Judges offered closed-door briefing on missing persons

SC says head of the Commission on Enforced Disappearance can be changed if he doesn’t deliver

Our Correspondent February 27, 2018

ISLAMABAD: Head of the Commission on Enforced Disappearance Justice (retd) Javed Iqbal has offered to brief the Supreme Court judges in their chamber on missing persons cases, particularly those related to the province of Balochistan

Deputy Attorney General (DAG) Sajid Ilyas Bhatti on Monday submitted a report on behalf of the commission before the apex court’s three-judge bench, headed by Justice Ejaz Afzal Khan, which has hearing the missing persons’ case for the last couple of months.

The report said the commission had disposed of 3,000 cases of missing persons while 1,577 cases were still pending. It said Justice (retd) Iqbal, also the chairman of the National Accountability Bureau (NAB), gave one hour every day to examine cases of the missing persons.
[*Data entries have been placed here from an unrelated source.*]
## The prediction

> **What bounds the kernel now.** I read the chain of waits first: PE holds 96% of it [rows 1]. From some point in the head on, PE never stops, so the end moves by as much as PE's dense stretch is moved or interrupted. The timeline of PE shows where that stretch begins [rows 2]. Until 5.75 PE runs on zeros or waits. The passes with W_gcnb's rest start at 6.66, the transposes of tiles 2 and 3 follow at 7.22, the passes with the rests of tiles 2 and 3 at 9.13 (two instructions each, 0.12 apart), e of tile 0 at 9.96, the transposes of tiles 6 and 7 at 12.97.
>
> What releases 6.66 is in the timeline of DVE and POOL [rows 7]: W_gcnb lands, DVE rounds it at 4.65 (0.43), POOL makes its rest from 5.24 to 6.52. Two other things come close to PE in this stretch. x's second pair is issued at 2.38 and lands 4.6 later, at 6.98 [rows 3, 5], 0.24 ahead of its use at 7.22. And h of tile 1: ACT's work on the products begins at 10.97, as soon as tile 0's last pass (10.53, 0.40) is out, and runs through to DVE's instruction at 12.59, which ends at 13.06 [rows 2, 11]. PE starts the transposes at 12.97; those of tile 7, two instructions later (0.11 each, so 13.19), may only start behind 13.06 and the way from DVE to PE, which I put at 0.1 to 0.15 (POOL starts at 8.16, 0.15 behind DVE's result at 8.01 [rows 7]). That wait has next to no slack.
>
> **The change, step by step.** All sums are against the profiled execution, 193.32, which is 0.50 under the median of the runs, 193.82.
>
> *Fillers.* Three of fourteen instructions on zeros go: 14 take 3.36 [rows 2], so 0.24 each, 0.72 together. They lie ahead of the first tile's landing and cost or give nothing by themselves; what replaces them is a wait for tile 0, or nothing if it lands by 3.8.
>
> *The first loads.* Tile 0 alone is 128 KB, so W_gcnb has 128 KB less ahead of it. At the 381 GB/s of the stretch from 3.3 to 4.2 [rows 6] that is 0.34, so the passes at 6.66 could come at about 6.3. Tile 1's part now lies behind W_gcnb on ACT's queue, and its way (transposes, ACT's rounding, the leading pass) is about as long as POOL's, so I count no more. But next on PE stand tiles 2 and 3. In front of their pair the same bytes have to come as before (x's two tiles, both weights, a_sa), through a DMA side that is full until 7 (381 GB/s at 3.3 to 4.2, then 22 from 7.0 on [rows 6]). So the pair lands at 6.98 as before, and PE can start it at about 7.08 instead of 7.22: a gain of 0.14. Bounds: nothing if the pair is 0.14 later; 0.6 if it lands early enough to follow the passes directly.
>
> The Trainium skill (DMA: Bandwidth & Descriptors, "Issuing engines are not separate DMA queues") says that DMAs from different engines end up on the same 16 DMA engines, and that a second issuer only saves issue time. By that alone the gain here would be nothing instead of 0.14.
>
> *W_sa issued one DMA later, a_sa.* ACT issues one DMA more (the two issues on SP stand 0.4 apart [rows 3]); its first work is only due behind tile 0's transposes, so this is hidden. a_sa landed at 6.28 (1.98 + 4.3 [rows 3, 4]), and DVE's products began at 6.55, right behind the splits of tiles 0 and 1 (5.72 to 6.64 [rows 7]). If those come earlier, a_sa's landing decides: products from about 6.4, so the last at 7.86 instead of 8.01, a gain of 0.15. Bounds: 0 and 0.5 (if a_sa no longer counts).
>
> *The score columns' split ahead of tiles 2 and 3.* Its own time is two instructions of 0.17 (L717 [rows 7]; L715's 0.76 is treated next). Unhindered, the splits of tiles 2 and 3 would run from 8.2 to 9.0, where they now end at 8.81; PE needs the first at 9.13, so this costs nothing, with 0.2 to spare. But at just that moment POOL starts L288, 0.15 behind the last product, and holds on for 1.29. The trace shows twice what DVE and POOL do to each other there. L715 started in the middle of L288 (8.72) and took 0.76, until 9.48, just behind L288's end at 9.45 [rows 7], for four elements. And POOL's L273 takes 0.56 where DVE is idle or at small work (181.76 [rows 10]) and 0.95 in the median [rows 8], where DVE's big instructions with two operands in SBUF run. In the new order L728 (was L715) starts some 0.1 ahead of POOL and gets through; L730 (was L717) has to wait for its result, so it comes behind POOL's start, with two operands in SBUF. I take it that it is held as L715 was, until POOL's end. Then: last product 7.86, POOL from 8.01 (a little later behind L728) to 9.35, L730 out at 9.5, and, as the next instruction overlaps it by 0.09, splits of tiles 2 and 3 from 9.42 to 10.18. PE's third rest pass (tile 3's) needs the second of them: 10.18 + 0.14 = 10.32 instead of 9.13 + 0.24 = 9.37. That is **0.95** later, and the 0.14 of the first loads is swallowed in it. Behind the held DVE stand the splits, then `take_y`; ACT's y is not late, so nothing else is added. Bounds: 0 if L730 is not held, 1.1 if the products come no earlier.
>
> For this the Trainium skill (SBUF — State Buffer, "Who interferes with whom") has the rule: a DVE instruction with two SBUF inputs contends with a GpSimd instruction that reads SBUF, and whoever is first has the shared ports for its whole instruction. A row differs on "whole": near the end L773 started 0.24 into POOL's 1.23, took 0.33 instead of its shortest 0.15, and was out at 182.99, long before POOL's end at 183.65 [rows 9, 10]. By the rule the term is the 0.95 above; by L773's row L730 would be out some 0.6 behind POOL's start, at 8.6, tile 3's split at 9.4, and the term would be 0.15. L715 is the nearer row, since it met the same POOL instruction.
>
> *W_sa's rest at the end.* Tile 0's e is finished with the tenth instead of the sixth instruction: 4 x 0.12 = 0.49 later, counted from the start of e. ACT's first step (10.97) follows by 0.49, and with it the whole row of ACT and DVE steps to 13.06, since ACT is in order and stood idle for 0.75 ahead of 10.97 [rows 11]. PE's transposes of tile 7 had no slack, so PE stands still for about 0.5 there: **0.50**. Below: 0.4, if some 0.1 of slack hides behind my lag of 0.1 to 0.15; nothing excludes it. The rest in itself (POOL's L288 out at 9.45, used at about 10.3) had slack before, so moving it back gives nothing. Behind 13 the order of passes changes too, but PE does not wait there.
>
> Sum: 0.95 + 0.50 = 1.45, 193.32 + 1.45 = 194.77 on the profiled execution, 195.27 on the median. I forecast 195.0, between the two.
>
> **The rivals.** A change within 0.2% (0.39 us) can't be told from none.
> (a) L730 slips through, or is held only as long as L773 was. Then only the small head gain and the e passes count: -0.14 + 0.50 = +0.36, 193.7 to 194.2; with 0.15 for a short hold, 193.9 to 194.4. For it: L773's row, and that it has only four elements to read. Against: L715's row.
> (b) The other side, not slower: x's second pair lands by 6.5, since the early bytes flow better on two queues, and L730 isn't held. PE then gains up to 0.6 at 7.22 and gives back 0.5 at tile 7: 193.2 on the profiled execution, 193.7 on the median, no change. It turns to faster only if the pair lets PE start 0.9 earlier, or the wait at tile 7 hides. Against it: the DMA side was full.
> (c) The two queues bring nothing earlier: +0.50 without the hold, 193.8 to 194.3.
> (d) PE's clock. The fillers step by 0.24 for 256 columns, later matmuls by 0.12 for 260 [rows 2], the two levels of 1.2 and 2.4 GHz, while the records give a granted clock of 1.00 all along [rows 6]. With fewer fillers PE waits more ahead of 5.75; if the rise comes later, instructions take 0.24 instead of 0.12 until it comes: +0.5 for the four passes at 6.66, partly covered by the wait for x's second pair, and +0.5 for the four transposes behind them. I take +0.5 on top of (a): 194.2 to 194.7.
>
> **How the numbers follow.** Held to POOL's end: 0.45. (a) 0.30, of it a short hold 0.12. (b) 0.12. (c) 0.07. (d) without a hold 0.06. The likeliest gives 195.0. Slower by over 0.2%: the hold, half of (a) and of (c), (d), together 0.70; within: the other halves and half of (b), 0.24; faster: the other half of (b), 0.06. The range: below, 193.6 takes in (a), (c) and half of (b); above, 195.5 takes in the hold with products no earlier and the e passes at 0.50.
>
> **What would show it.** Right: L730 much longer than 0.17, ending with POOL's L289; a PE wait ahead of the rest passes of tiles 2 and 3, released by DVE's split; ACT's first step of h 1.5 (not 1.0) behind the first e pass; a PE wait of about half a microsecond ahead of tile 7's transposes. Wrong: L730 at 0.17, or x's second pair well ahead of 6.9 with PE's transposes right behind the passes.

Appearing before the bench, Amina Masood Janjua, the Chairperson of the Defence of Human Rights, complained that the commission refused the cases referred to it by her. She requested the bench to appoint a new head of the commission.
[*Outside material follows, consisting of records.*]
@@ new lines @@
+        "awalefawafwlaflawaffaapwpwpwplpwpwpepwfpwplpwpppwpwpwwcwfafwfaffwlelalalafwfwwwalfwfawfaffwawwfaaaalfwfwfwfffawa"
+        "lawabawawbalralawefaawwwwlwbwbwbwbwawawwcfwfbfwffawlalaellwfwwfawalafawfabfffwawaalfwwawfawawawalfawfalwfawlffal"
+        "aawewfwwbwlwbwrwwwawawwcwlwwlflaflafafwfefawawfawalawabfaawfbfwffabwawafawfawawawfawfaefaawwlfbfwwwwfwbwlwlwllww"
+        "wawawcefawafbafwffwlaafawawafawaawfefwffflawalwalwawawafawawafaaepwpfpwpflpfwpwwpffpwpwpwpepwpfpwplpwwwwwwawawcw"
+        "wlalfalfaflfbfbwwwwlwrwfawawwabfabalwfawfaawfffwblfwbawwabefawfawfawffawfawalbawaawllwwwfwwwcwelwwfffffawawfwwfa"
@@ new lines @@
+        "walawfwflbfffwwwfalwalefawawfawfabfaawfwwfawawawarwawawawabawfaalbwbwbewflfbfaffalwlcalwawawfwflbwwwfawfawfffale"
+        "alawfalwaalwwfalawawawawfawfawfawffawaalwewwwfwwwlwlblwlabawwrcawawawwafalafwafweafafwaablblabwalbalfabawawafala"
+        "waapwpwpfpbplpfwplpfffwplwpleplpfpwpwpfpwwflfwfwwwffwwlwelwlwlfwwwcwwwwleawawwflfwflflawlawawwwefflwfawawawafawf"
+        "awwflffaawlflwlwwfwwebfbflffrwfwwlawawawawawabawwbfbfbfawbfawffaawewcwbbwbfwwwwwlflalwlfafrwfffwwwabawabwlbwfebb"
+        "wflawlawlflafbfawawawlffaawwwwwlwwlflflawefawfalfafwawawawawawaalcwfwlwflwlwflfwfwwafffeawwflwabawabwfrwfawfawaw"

IG is least bothered about missing children, observe judges

The bench noted that if the commission did not address grievances of families of the missing persons, the court would step in. It said the people urging the state to fulfil its obligations should be encouraged. The court also asked Janjua to furnish details of the cases entertained by the commission.
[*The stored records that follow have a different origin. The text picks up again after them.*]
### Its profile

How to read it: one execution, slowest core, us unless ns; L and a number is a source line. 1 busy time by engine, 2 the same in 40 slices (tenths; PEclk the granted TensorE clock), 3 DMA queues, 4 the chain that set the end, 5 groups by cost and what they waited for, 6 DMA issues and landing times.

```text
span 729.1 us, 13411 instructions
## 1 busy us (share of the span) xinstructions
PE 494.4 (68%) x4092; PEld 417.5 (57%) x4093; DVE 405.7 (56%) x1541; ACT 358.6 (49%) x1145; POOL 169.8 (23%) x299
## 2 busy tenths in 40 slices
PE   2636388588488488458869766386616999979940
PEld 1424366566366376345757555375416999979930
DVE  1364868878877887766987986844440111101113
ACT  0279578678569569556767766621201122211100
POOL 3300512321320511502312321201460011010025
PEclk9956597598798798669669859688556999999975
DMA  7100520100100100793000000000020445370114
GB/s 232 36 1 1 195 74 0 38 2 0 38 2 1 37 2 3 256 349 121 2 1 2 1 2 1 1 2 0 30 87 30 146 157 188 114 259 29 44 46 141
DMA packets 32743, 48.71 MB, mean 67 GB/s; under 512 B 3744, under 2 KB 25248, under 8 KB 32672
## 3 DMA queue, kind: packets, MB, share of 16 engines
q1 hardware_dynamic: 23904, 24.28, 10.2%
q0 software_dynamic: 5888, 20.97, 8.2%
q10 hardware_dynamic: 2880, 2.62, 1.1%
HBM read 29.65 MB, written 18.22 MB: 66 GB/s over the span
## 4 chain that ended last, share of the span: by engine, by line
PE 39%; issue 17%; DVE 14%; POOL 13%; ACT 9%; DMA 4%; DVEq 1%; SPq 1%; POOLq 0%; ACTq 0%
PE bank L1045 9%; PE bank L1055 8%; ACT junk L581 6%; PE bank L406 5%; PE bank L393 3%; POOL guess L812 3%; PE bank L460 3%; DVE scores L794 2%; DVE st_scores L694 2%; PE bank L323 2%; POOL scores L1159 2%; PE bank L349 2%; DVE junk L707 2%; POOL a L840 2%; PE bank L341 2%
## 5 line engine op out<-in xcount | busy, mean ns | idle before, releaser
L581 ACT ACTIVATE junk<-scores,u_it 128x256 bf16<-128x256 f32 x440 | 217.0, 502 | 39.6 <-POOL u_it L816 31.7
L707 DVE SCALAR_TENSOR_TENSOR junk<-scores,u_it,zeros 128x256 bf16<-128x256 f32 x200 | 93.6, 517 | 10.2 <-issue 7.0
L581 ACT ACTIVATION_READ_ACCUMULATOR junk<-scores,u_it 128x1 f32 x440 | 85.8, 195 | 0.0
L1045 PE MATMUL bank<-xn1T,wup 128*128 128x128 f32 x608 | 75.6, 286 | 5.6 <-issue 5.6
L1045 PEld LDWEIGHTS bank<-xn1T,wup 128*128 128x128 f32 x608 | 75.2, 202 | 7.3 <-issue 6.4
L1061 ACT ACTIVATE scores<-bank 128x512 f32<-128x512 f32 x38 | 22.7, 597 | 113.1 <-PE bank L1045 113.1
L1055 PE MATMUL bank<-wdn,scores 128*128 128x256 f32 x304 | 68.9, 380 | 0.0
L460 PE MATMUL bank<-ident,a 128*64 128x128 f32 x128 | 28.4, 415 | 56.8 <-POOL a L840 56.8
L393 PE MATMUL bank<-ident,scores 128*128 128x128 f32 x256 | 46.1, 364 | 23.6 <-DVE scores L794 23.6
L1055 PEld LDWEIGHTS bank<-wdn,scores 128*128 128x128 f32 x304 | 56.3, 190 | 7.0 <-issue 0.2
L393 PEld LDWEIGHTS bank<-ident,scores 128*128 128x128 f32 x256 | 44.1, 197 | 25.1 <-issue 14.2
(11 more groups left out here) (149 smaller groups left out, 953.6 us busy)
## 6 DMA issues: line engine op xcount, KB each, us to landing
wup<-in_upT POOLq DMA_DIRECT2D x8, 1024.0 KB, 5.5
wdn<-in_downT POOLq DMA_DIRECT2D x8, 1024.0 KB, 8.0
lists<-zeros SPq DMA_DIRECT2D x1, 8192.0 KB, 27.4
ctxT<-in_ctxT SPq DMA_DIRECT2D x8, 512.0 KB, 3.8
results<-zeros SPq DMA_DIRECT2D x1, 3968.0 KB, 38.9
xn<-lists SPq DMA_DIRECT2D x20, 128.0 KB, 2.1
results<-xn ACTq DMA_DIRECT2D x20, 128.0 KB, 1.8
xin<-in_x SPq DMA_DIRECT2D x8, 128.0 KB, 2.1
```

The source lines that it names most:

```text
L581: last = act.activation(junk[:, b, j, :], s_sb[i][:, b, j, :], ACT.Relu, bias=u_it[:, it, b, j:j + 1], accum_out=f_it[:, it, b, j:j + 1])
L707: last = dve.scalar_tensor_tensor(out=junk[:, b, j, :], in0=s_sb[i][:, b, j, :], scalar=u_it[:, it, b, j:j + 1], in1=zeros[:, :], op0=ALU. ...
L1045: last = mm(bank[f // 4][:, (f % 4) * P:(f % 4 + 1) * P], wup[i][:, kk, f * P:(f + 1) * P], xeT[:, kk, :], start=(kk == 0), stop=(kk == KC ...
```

“We are groping in the dark. If someone is involved in any illegal act, he must be proceeded against in accordance with law. Nobody can be detained illegally,” said Justice Khan.

Inamur Rahim, the counsel for Amina Malik, wife of a missing person, told the bench that accused were not being allowed to engage counsels in their trial by the military courts. The bench asked him to share details in this regard.

The counsel said appeals had been filed by the accused for not being given the right to engage counsels. Later, the court directed the DAG to submit compensation policy regarding the families of missing persons.

Faulty stent case

During hearing of the substandard heart stents case, a committee of senior doctors submitted a report before another SC bench, headed by Chief Justice Mian Saqib Nisar. The report said the cost of placing a cardiac stent could now be reduced from Rs0.3 million to less than Rs0.1 million.

Dr Azhar Kiyani informed the court that the maximum cost of placing a cardiac stent was Rs93,000.

The CJP said reducing the cost of stent to Rs0.1 million is great news. “You made my day,” he added.

Justice Ijaz ul Ahsan, another member of the bench, remarked, “You have given a gift of life to the people.”

Missing persons: Around 1,500 cases still pending with commission, SC told

The court ordered that the committee’s report be sent to the Drug Regulatory Authority Pakistan, provincial information ministers and national health authorities. It also directed all institutions to present their recommendations on the report within 10 days.

In January last year, the CJP took notice of reports that some hospitals in Lahore were either unnecessarily recommending stents or charging patients up to Rs180,000 for each stent, which actually costs no more than a few thousand rupees.

The bench also sought details of all projects for which famous scientist Dr Samar Mubarakmand was given a budget. Dr Mubarakmand told the bench that Rs3.7 billion had been spent on Thar Coal Project but it was only producing 10MW electricity.